What is the Consensus Meter?

It’s Consensus’s signature feature. For yes/no research questions, it visualises how much the analysed studies agree — showing the balance of yes, no and possibly — so you can instantly see whether there’s genuine scientific consensus on a topic.

How many papers does Consensus search?

Over 200 million peer-reviewed academic papers. The corpus is built primarily from OpenAlex and Semantic Scholar (around 220 million records), plus exclusive full-text partnerships with publishers such as Taylor & Francis, Sage and the American Chemical Society.

Is Consensus better than Perplexity for research?
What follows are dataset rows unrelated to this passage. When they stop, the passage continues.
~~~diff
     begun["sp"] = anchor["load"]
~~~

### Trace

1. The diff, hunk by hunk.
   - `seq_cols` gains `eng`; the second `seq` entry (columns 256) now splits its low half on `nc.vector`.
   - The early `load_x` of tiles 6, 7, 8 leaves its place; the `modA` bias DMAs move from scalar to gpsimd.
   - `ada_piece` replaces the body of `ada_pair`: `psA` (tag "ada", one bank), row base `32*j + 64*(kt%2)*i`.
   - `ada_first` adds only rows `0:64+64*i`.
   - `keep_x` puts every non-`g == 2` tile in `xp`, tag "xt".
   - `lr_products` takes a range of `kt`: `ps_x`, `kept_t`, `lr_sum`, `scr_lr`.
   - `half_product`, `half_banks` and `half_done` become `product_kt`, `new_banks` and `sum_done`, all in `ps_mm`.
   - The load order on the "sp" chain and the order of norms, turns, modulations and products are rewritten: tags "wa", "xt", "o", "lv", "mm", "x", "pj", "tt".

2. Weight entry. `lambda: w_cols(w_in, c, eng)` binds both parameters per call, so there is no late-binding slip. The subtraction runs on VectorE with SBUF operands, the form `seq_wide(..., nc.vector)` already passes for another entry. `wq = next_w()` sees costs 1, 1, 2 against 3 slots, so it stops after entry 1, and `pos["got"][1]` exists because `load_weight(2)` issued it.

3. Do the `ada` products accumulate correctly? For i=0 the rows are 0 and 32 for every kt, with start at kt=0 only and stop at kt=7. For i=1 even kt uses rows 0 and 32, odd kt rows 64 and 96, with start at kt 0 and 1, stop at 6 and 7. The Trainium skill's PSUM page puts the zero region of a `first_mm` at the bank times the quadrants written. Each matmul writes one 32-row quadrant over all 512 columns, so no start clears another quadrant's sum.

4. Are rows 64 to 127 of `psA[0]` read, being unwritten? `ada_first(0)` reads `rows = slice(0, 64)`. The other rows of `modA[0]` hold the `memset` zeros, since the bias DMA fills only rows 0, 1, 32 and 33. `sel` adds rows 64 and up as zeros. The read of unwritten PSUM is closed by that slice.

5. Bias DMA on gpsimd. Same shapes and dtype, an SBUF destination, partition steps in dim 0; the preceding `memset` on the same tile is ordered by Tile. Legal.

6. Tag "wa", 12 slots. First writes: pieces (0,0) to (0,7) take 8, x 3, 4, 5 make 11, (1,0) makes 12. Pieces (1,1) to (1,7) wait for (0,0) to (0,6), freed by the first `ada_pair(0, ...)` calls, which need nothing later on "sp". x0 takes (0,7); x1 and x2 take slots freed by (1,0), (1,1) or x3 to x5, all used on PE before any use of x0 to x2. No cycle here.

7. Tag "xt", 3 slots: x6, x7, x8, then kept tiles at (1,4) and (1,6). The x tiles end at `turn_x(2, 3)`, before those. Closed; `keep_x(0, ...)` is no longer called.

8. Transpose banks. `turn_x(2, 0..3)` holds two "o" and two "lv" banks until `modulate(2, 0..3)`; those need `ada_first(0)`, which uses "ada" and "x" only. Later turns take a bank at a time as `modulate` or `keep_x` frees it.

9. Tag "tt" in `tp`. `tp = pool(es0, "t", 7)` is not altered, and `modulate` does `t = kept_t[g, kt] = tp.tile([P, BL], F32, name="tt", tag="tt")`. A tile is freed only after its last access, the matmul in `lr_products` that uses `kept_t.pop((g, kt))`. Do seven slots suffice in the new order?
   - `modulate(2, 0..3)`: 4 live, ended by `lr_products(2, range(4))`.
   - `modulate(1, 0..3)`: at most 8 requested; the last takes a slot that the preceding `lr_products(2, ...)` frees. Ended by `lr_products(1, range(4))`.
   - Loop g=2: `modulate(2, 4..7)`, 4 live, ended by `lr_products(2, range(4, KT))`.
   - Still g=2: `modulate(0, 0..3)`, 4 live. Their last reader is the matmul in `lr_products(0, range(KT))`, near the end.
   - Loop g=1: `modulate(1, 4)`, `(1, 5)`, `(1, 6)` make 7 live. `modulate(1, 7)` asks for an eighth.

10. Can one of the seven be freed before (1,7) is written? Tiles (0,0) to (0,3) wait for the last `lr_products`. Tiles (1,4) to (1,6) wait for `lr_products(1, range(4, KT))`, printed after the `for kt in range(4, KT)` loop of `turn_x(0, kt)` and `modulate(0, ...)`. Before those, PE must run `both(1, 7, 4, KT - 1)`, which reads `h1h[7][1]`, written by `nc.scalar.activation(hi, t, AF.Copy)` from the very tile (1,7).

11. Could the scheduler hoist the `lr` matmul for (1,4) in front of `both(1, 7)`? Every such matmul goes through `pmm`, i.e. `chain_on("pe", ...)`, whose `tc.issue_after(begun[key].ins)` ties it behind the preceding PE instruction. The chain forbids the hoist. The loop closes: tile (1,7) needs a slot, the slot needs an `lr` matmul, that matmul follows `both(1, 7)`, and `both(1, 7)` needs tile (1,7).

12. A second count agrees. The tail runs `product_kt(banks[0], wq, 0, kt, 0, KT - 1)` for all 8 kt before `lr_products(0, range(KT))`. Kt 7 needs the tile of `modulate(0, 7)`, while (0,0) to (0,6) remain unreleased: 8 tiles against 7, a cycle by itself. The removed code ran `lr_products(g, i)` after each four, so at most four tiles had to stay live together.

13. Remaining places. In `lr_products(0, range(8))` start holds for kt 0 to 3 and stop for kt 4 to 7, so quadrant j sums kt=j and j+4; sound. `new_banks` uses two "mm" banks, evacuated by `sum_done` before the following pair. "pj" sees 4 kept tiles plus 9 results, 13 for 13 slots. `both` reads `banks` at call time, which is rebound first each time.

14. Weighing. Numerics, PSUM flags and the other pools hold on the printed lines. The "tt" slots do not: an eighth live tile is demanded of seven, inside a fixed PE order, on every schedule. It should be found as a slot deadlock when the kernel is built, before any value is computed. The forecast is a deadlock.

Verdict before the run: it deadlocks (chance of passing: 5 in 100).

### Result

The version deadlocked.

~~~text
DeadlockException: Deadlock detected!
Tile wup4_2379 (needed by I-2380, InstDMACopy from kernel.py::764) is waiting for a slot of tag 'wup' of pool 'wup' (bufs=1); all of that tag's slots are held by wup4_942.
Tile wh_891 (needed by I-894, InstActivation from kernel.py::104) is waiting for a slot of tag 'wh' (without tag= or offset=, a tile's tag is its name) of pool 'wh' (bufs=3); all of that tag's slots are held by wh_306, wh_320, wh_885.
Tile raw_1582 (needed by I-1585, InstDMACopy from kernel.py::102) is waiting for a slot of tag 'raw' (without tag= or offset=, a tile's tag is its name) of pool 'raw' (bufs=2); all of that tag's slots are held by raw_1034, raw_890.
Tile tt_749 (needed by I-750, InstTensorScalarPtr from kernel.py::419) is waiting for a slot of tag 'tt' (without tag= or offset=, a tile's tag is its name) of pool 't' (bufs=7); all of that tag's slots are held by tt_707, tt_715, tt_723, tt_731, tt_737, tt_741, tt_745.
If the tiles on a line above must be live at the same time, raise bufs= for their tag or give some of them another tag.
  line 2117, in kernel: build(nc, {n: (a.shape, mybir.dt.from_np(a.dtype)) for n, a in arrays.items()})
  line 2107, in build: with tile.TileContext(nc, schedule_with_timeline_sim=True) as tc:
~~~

For academic and scientific research, yes — Consensus searches only peer-reviewed papers and is more rigorous and citation-focused. Perplexity is the stronger generalist for open-web research and everyday questions. Many researchers use both.

Can I trust Consensus for academic work?

It’s among the most trustworthy AI research tools because every answer links to peer-reviewed sources. That said, treat it as a fast way to map the literature — for rigorous work you should still read the key papers yourself rather than citing a summary.

Is there a student discount?

Yes. Students with a .edu or .ac email get roughly 40% off the Pro plan — about $6/month — which makes Consensus one of the cheapest serious academic AI search tools available. Practising clinicians can also get around 25% off with a verified NPI.